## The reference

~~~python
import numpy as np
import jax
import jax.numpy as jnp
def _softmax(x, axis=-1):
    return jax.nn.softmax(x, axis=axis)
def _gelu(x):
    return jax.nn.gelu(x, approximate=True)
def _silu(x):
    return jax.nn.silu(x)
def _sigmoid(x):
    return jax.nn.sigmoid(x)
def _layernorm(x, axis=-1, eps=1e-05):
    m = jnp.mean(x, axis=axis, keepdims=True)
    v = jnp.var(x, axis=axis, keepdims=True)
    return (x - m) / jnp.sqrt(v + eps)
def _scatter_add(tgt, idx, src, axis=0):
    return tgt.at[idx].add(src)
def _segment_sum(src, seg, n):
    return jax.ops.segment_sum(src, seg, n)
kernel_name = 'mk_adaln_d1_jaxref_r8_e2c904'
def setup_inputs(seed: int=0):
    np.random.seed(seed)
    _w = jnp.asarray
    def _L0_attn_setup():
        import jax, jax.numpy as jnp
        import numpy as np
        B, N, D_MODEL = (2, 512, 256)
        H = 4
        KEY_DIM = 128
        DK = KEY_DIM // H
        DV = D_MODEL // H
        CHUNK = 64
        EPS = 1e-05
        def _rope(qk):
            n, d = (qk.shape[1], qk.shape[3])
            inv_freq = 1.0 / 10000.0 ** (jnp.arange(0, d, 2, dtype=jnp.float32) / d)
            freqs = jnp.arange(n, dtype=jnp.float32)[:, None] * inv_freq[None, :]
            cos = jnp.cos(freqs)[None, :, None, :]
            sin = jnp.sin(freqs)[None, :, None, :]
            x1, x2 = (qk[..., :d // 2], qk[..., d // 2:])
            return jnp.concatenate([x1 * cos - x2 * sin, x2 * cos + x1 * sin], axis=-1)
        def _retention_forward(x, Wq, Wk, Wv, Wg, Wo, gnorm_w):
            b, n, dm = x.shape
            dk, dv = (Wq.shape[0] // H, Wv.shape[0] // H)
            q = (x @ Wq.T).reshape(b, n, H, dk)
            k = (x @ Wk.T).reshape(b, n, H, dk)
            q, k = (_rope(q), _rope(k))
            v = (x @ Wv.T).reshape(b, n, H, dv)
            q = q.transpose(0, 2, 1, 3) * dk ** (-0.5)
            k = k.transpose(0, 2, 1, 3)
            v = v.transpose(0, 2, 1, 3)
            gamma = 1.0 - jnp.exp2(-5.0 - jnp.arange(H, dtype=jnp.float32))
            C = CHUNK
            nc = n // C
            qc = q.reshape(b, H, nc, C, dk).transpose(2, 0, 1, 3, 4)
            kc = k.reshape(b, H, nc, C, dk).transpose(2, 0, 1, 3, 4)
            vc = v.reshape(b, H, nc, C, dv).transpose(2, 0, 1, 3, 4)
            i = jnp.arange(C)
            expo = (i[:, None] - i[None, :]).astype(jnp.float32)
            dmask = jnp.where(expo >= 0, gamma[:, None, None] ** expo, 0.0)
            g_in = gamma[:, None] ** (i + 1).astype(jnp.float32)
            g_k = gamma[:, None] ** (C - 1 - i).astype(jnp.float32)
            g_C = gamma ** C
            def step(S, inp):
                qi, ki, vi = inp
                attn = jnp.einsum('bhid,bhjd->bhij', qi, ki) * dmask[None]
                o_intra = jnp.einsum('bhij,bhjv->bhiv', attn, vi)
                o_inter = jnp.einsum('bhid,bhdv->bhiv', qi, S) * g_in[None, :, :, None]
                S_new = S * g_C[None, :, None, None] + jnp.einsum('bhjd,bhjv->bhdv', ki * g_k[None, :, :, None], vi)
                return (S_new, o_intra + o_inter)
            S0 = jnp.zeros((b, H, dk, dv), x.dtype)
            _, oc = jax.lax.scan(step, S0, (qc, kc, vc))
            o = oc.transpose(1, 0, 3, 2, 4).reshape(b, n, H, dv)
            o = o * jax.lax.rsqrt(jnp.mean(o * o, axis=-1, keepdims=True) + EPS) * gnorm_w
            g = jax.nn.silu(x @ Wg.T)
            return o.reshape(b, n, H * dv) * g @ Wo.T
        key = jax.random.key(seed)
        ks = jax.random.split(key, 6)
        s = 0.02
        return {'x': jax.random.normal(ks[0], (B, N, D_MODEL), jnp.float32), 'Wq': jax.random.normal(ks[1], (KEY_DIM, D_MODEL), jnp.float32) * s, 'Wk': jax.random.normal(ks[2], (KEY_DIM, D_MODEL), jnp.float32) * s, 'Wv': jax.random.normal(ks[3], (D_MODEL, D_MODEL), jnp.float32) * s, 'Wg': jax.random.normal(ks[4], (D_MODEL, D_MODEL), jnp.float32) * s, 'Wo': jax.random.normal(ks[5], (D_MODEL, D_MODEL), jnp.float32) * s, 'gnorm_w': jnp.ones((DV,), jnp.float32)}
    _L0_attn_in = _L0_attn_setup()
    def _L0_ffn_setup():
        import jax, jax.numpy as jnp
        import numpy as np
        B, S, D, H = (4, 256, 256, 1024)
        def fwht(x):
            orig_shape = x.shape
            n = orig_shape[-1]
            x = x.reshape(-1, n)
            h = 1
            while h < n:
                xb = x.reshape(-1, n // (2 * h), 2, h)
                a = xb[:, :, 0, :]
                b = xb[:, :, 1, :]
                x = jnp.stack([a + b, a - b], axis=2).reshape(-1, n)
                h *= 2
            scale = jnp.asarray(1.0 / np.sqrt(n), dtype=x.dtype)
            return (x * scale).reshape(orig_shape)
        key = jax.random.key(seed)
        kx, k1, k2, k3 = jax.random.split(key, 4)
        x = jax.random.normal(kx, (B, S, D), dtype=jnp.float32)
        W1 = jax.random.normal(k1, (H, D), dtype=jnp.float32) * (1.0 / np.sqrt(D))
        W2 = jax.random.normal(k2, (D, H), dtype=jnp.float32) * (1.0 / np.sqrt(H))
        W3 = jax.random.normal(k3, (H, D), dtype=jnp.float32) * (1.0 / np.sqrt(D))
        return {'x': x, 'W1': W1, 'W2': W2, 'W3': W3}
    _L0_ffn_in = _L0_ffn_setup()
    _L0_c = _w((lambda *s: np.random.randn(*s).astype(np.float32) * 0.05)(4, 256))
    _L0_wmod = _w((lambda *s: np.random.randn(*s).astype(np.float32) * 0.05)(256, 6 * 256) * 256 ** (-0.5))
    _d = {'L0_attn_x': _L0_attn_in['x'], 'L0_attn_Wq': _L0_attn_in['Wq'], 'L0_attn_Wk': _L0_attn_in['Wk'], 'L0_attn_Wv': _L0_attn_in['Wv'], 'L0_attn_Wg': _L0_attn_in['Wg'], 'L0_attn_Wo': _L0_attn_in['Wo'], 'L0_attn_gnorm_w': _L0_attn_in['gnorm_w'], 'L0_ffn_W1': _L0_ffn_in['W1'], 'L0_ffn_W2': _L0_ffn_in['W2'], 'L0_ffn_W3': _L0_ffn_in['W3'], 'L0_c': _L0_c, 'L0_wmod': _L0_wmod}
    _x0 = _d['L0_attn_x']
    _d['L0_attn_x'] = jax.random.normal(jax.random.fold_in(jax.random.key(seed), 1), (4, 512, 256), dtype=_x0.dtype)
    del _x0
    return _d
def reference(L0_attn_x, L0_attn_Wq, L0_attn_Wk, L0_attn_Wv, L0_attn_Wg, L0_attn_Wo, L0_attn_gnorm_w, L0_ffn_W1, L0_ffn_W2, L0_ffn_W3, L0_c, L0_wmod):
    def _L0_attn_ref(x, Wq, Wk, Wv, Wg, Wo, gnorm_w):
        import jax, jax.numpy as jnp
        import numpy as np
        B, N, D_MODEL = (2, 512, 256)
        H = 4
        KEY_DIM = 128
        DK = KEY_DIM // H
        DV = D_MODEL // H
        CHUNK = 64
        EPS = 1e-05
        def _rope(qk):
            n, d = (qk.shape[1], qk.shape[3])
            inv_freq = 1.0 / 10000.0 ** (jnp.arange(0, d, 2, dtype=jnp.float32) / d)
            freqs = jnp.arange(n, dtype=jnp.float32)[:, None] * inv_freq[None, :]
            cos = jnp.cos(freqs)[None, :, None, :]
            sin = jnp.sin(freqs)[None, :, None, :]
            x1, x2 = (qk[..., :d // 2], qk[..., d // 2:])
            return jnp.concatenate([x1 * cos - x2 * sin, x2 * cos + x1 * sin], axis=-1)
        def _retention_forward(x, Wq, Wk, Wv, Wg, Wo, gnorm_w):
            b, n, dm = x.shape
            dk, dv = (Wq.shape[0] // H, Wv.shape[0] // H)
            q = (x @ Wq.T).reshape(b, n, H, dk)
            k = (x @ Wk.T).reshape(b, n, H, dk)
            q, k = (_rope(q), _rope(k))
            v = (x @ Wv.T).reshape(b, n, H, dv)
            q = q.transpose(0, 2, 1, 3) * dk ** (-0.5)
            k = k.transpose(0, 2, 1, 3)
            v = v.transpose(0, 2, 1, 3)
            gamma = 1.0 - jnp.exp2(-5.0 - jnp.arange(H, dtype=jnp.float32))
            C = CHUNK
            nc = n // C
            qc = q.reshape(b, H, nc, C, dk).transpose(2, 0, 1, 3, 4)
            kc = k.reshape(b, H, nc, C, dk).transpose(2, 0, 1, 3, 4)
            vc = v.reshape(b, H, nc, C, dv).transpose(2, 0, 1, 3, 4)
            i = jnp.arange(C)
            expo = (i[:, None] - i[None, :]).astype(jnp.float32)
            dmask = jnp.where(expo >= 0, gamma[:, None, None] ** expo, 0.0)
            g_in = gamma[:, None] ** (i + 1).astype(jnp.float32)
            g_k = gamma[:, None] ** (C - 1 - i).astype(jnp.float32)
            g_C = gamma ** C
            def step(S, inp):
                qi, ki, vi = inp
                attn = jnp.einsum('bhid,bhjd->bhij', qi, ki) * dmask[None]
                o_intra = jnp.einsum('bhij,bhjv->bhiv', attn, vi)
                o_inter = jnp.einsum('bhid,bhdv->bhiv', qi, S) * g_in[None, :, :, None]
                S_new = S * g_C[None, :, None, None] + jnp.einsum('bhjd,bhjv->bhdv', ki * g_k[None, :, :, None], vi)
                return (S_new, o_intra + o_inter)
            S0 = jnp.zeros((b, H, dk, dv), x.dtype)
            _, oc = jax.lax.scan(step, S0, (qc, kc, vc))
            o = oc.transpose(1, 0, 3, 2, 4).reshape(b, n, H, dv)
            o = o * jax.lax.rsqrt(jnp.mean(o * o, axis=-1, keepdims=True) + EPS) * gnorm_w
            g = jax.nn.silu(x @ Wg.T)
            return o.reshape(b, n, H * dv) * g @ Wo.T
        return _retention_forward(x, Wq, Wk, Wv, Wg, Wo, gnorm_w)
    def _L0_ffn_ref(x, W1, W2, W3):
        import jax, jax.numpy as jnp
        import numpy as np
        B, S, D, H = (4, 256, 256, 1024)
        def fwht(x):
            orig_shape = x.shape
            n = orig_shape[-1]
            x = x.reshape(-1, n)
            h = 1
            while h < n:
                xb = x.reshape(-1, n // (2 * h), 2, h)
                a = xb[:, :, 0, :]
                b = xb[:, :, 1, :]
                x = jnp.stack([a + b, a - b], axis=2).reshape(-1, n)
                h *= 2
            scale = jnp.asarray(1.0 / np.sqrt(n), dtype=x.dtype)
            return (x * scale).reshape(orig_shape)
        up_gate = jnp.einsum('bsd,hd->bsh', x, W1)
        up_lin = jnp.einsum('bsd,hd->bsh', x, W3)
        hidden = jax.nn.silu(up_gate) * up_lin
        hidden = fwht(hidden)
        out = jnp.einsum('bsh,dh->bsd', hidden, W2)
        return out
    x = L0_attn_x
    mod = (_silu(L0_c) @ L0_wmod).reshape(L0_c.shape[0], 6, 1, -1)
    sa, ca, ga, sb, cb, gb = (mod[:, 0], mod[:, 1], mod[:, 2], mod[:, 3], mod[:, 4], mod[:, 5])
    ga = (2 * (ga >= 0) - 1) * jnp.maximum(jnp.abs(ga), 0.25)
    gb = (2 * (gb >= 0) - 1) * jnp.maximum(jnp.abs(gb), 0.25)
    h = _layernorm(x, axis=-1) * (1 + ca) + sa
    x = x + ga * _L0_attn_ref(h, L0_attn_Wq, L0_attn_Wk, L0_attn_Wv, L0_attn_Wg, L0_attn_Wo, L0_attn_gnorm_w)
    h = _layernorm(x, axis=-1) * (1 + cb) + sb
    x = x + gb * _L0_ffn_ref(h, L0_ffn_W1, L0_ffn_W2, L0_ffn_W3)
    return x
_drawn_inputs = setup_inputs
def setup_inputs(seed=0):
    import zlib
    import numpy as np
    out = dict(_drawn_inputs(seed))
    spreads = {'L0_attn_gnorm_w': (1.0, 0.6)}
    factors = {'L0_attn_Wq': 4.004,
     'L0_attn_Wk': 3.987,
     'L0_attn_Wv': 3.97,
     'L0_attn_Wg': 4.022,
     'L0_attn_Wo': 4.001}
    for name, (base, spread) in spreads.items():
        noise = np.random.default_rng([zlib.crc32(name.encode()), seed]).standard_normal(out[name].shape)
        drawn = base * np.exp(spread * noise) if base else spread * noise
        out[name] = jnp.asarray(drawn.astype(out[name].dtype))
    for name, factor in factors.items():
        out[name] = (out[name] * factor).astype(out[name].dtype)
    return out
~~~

════════════════════

*EXERCISE DETAILS*
Copy out every line of the listing that contains the string "split".

*SOLUTION*
        ks = jax.random.split(key, 6)
        kx, k1, k2, k3 = jax.random.split(key, 4)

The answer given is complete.